* [WHAT TO DO] Set down again exactly the lines of the listing below that fall between the line holding "GROUPS = ((0, 3), (3, 6), (6, 8))" and the line holding "last_row = pool.to_reg(TOPK", inclusive.

* [PROVIDED DATA]
· · · ·
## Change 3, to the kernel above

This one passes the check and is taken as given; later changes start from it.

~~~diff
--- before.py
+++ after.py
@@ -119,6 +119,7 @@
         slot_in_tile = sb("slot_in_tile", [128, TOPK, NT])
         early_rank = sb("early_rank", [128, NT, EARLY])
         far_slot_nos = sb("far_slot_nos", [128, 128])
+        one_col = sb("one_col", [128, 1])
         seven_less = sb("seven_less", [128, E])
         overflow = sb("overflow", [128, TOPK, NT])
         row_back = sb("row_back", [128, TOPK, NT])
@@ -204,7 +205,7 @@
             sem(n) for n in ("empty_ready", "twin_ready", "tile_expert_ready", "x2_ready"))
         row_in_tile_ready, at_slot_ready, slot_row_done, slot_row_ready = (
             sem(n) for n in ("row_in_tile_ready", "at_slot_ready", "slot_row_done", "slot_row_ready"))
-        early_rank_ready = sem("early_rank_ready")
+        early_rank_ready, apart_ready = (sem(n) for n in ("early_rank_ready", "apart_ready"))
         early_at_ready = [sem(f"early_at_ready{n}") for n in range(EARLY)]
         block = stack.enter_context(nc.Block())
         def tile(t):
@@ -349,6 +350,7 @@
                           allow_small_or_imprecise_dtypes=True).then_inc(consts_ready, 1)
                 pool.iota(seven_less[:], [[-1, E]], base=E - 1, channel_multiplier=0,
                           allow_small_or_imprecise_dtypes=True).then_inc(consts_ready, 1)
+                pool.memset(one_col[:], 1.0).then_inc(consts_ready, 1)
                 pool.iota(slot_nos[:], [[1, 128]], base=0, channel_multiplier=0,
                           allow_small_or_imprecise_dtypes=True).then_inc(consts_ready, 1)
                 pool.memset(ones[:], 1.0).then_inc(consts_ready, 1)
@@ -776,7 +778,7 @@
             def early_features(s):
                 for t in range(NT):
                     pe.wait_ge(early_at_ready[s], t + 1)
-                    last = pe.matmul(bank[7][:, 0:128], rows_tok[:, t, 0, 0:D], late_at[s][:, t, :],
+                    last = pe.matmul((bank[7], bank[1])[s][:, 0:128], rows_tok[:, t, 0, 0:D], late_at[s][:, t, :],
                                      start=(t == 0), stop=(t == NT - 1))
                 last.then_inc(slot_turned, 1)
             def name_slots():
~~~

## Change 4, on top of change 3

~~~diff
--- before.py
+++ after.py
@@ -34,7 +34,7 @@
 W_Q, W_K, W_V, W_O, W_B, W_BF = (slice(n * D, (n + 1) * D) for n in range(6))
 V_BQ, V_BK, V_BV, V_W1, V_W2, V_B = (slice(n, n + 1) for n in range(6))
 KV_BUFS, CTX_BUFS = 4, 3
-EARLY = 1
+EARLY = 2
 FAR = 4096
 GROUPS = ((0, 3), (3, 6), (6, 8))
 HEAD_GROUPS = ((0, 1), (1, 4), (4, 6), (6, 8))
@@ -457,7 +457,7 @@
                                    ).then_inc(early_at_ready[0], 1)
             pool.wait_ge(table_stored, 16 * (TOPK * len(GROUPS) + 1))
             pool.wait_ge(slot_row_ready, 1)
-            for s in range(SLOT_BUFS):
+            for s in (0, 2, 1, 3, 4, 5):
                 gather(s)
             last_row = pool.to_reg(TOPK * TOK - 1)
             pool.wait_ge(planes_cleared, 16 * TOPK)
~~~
· · · ·
* [WRITTEN ANSWER]
 GROUPS = ((0, 3), (3, 6), (6, 8))
 HEAD_GROUPS = ((0, 1), (1, 4), (4, 6), (6, 8))
@@ -457,7 +457,7 @@
                                    ).then_inc(early_at_ready[0], 1)
             pool.wait_ge(table_stored, 16 * (TOPK * len(GROUPS) + 1))
             pool.wait_ge(slot_row_ready, 1)
-            for s in range(SLOT_BUFS):
+            for s in (0, 2, 1, 3, 4, 5):
                 gather(s)
             last_row = pool.to_reg(TOPK * TOK - 1)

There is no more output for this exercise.